▶ Exercise details: Lines with the word "Stretches": copy all of them from the entries below.

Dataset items
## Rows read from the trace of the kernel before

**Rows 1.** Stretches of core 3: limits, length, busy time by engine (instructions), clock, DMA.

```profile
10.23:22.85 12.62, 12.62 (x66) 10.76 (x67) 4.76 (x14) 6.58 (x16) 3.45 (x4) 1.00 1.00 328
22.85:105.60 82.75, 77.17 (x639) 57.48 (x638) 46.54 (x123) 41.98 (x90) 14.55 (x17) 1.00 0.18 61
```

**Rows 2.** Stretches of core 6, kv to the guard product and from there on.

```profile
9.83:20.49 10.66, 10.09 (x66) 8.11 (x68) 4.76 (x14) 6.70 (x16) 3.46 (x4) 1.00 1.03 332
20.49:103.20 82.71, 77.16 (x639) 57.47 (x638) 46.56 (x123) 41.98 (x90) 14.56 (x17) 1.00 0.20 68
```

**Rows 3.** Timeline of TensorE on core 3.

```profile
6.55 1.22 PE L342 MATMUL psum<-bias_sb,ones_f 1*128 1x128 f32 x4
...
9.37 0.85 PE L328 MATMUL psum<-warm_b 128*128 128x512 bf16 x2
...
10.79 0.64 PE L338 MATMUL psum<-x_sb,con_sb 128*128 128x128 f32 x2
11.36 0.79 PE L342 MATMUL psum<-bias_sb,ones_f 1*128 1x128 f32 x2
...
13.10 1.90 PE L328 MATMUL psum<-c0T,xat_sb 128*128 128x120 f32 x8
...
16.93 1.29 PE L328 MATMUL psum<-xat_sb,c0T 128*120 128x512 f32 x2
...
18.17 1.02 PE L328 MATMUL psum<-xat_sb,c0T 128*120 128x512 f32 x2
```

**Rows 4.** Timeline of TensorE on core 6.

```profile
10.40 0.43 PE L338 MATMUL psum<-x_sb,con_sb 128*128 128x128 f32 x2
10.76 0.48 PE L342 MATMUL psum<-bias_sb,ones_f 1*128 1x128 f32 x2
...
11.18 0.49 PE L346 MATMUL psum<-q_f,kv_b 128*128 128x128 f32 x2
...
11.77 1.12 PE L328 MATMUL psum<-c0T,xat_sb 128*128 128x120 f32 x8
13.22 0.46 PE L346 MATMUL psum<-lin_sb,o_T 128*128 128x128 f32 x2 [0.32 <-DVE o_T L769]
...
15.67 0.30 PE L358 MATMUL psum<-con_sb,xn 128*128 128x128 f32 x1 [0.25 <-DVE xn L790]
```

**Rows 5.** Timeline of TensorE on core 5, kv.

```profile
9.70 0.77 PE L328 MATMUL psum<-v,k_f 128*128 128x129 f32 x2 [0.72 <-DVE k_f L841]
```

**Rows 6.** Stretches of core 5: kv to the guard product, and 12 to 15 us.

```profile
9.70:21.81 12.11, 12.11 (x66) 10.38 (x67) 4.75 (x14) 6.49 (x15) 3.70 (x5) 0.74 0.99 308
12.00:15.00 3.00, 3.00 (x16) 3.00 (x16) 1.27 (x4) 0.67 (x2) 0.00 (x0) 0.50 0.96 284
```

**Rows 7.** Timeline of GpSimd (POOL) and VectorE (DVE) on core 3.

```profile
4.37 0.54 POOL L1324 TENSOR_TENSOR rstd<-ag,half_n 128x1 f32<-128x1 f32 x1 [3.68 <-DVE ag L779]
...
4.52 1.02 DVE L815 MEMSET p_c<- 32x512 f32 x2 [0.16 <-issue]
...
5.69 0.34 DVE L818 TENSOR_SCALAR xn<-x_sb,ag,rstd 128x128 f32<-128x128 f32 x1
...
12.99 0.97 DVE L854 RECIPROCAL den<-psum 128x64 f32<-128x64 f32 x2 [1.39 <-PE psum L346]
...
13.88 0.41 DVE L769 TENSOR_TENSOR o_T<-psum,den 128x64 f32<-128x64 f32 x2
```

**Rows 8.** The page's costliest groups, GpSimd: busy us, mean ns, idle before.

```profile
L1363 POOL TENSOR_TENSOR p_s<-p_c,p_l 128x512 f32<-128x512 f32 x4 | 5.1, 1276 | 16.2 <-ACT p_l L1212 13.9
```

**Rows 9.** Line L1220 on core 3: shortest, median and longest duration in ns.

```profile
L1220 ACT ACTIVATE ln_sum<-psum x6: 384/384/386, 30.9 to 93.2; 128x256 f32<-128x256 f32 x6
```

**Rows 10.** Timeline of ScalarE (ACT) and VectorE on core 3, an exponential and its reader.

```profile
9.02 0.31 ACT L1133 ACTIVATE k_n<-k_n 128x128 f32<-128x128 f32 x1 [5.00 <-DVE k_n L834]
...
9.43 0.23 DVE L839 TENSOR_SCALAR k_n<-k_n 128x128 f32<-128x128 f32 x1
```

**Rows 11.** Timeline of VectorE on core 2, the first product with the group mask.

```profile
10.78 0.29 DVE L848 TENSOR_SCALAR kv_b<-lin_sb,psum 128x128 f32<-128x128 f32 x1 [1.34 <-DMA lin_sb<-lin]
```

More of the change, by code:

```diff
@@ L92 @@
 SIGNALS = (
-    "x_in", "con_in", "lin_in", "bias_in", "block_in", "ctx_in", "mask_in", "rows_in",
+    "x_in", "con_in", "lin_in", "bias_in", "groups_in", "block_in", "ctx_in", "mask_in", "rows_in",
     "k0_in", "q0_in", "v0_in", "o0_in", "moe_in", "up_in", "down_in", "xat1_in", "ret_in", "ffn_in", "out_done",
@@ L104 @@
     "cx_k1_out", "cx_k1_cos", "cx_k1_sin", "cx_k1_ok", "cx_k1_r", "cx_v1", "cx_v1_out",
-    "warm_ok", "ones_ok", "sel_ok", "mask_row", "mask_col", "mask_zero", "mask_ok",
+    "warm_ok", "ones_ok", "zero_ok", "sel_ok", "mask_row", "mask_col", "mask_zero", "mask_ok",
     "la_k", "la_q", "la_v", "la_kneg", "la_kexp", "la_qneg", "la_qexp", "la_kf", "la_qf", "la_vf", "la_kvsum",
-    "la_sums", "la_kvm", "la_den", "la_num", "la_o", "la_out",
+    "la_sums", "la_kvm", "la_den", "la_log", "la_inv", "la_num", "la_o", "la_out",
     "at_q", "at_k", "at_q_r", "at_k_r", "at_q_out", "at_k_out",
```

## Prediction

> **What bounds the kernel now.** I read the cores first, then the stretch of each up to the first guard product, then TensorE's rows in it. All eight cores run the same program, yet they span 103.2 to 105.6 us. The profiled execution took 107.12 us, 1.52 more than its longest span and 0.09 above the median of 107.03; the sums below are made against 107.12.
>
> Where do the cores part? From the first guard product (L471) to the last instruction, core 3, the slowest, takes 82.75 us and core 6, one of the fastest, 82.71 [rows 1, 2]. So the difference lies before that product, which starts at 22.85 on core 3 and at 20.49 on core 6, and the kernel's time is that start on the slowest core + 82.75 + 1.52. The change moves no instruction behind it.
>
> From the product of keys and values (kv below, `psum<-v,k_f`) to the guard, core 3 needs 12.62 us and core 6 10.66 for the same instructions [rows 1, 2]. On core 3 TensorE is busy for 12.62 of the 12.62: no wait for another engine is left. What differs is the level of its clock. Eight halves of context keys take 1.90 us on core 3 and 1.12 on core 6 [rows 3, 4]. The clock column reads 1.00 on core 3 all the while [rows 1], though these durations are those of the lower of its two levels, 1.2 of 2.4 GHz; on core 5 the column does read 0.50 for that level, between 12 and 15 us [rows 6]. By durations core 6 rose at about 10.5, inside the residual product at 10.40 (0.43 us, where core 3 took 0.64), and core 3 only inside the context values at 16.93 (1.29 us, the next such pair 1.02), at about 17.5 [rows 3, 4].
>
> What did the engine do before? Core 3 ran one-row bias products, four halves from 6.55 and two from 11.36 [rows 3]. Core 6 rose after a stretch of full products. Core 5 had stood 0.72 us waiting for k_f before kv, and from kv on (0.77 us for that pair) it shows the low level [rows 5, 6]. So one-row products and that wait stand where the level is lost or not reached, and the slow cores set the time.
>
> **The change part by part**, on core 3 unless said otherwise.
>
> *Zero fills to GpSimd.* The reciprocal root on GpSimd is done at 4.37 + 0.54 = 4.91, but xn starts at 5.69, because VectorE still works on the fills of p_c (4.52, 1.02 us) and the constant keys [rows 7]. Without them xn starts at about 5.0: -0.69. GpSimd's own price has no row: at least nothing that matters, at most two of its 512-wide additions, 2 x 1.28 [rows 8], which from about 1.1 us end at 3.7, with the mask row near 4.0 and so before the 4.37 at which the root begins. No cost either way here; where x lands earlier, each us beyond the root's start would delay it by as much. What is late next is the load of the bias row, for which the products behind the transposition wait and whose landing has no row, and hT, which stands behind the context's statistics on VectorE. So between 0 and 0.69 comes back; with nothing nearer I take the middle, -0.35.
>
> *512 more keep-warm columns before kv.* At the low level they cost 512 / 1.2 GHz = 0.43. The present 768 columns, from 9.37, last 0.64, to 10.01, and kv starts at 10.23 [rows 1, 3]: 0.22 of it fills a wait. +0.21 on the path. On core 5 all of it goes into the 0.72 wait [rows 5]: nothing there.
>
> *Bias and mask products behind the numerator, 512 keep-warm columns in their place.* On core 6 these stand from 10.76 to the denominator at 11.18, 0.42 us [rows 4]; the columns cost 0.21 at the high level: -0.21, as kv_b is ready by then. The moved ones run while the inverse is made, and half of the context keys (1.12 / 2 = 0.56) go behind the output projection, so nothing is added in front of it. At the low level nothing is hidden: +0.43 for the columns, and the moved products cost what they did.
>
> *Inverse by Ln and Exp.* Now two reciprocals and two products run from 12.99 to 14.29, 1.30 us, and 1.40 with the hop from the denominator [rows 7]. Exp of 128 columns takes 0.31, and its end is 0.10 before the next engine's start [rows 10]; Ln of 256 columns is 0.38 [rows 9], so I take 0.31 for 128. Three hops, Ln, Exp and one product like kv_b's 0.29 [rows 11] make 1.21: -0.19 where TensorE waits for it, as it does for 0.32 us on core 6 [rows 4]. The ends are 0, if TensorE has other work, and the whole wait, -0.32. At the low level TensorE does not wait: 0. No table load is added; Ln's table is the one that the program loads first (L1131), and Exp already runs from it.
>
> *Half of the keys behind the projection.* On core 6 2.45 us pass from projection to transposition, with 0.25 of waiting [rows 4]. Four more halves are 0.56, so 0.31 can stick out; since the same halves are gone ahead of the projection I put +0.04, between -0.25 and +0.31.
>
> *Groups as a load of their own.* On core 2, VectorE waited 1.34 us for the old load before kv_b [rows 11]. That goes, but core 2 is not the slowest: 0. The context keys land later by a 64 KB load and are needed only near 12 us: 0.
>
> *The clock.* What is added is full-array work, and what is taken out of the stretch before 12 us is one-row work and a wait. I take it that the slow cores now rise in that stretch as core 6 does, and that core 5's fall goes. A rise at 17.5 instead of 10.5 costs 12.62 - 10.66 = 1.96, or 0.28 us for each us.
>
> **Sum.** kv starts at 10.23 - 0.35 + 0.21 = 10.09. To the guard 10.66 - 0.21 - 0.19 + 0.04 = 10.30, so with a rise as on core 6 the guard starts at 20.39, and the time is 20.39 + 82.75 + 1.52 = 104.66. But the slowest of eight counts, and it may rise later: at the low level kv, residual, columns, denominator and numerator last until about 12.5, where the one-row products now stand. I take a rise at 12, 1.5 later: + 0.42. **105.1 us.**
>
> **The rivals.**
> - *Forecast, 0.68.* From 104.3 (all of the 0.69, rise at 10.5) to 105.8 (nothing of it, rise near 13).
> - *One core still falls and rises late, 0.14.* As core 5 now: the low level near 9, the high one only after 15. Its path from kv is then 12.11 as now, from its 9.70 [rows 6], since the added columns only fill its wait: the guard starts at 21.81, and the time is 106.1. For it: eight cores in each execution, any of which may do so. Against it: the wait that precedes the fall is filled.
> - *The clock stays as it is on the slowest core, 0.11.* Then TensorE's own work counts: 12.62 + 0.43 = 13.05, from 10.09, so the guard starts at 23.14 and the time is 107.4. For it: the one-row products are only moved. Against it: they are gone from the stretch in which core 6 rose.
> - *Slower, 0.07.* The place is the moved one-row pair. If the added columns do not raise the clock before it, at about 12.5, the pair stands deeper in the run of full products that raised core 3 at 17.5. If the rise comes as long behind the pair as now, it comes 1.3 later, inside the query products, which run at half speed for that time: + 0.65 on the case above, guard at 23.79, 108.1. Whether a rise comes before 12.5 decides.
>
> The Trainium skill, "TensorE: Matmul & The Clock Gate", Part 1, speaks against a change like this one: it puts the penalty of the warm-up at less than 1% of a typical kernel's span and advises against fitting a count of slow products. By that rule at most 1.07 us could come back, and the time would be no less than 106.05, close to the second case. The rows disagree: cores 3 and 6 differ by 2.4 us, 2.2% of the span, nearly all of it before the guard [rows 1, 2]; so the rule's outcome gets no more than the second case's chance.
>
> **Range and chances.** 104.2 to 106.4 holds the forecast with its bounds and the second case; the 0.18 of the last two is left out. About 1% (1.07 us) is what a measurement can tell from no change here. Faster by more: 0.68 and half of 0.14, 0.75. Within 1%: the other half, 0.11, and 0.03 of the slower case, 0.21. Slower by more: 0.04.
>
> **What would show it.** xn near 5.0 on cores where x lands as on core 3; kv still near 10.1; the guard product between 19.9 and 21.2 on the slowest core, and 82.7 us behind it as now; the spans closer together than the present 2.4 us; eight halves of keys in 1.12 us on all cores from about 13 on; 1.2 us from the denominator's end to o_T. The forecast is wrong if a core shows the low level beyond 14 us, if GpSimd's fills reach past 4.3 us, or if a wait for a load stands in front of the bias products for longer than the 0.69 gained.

▶ Task response:
**Rows 1.** Stretches of core 3: limits, length, busy time by engine (instructions), clock, DMA.
**Rows 2.** Stretches of core 6, kv to the guard product and from there on.
**Rows 6.** Stretches of core 5: kv to the guard product, and 12 to 15 us.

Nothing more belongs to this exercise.